DATA FOR THE TASK

#####

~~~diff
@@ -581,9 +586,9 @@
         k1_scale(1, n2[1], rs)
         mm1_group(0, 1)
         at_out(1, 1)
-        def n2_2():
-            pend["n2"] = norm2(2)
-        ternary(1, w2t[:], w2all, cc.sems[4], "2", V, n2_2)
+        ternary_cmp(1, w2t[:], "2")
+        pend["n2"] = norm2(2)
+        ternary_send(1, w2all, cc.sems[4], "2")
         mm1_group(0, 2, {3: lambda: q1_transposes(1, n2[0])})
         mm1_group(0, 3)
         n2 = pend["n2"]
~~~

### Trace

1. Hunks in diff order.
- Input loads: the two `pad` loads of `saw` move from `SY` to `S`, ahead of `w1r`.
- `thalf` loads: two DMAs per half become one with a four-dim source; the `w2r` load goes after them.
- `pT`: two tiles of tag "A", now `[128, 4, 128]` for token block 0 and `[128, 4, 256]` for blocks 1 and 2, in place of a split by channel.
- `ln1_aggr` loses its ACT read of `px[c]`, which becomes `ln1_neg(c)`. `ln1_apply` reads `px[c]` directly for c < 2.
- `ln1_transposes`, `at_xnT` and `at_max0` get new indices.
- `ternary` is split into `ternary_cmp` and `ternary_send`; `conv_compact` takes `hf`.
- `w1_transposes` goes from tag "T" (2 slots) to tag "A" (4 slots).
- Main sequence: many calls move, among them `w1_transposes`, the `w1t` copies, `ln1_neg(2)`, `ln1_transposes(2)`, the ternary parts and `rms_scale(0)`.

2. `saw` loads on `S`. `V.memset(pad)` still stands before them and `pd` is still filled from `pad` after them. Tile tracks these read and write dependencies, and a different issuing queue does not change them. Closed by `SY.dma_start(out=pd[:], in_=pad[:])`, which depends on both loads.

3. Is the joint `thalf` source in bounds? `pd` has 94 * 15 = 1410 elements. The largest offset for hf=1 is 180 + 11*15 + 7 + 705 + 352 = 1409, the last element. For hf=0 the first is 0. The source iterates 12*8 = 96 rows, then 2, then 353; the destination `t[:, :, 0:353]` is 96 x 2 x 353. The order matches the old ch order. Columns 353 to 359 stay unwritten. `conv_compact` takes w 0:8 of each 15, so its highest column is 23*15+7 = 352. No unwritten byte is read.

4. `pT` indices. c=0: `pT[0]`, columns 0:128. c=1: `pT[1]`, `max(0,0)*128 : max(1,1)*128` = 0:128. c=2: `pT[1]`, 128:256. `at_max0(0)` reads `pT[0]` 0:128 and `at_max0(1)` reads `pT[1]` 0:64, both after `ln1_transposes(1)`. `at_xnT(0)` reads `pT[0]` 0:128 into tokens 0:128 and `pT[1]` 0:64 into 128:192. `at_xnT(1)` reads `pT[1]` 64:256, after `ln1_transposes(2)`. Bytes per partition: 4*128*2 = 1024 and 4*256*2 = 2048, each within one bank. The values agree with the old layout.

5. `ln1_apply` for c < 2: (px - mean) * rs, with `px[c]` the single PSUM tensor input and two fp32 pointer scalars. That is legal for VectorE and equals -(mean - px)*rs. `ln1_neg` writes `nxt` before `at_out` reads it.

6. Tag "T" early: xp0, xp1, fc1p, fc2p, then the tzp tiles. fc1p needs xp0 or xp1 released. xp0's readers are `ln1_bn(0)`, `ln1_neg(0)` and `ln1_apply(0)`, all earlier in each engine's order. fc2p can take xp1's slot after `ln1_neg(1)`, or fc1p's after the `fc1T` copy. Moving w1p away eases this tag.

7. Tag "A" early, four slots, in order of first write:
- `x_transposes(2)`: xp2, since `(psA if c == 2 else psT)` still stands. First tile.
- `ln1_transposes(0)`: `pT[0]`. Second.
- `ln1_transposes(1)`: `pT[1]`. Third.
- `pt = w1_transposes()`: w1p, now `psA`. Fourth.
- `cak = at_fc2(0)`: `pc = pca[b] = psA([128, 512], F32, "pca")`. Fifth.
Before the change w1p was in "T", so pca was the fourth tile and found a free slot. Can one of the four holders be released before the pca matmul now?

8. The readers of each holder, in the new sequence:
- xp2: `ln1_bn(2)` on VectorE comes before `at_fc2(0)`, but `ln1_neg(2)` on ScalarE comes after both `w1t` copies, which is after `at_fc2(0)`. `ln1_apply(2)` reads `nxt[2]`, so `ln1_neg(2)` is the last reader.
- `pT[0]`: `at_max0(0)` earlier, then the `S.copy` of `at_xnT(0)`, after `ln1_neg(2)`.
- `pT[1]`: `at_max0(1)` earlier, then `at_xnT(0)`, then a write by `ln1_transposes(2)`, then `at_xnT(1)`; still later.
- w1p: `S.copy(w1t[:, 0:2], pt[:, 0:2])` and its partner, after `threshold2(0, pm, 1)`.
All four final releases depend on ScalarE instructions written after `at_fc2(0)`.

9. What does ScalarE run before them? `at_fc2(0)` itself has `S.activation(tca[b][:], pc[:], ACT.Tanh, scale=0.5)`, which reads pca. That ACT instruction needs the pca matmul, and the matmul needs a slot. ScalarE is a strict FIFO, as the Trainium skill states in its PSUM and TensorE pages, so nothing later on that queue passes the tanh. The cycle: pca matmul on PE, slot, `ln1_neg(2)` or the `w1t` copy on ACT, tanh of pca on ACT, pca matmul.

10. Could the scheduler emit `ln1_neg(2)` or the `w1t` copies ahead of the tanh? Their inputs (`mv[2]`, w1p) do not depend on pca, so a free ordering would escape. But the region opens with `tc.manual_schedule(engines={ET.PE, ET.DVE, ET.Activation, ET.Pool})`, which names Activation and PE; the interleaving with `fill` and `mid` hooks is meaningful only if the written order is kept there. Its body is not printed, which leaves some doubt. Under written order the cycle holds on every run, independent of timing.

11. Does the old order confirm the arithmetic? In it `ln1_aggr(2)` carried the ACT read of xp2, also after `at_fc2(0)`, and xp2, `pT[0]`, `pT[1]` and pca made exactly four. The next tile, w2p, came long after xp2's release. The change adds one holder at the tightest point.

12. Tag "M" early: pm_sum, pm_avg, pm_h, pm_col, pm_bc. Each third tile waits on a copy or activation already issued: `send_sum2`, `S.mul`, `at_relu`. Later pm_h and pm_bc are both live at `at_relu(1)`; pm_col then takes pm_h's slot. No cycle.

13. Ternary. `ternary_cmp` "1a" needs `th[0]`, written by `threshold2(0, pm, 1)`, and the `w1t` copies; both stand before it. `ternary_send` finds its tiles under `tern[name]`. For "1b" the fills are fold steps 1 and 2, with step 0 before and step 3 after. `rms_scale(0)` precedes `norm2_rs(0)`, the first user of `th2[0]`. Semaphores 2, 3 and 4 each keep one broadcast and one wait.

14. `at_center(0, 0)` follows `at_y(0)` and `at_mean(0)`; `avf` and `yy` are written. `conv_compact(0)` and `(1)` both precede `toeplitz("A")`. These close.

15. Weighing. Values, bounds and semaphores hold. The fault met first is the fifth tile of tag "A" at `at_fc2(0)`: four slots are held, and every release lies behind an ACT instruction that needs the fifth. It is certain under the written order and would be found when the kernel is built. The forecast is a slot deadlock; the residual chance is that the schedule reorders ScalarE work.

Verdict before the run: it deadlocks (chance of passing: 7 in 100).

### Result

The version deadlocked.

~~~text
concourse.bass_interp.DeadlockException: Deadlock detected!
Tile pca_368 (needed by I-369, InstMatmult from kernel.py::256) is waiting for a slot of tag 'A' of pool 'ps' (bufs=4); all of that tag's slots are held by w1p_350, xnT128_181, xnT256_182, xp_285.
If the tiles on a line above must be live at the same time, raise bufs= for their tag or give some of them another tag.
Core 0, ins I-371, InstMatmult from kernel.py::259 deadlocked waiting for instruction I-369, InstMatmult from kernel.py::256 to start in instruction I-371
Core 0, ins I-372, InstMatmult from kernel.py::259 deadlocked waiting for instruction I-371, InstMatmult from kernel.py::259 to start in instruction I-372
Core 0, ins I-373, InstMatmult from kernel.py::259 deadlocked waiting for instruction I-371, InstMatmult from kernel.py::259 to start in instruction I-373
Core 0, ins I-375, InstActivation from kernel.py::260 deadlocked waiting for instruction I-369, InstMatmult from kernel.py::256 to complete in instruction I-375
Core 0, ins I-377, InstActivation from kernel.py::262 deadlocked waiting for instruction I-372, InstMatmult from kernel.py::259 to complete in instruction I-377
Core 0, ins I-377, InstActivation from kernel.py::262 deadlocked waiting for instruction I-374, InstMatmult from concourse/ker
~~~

#####

PROBLEM TO WORK ON
Among the lines above, return each one holding the string "source".

WRITTEN RESPONSE
- `thalf` loads: two DMAs per half become one with a four-dim source; the `w2r` load goes after them.
3. Is the joint `thalf` source in bounds? `pd` has 94 * 15 = 1410 elements. The largest offset for hf=1 is 180 + 11*15 + 7 + 705 + 352 = 1409, the last element. For hf=0 the first is 0. The source iterates 12*8 = 96 rows, then 2, then 353; the destination `t[:, :, 0:353]` is 96 x 2 x 353. The order matches the old ch order. Columns 353 to 359 stay unwritten. `conv_compact` takes w 0:8 of each 15, so its highest column is 23*15+7 = 352. No unwritten byte is read.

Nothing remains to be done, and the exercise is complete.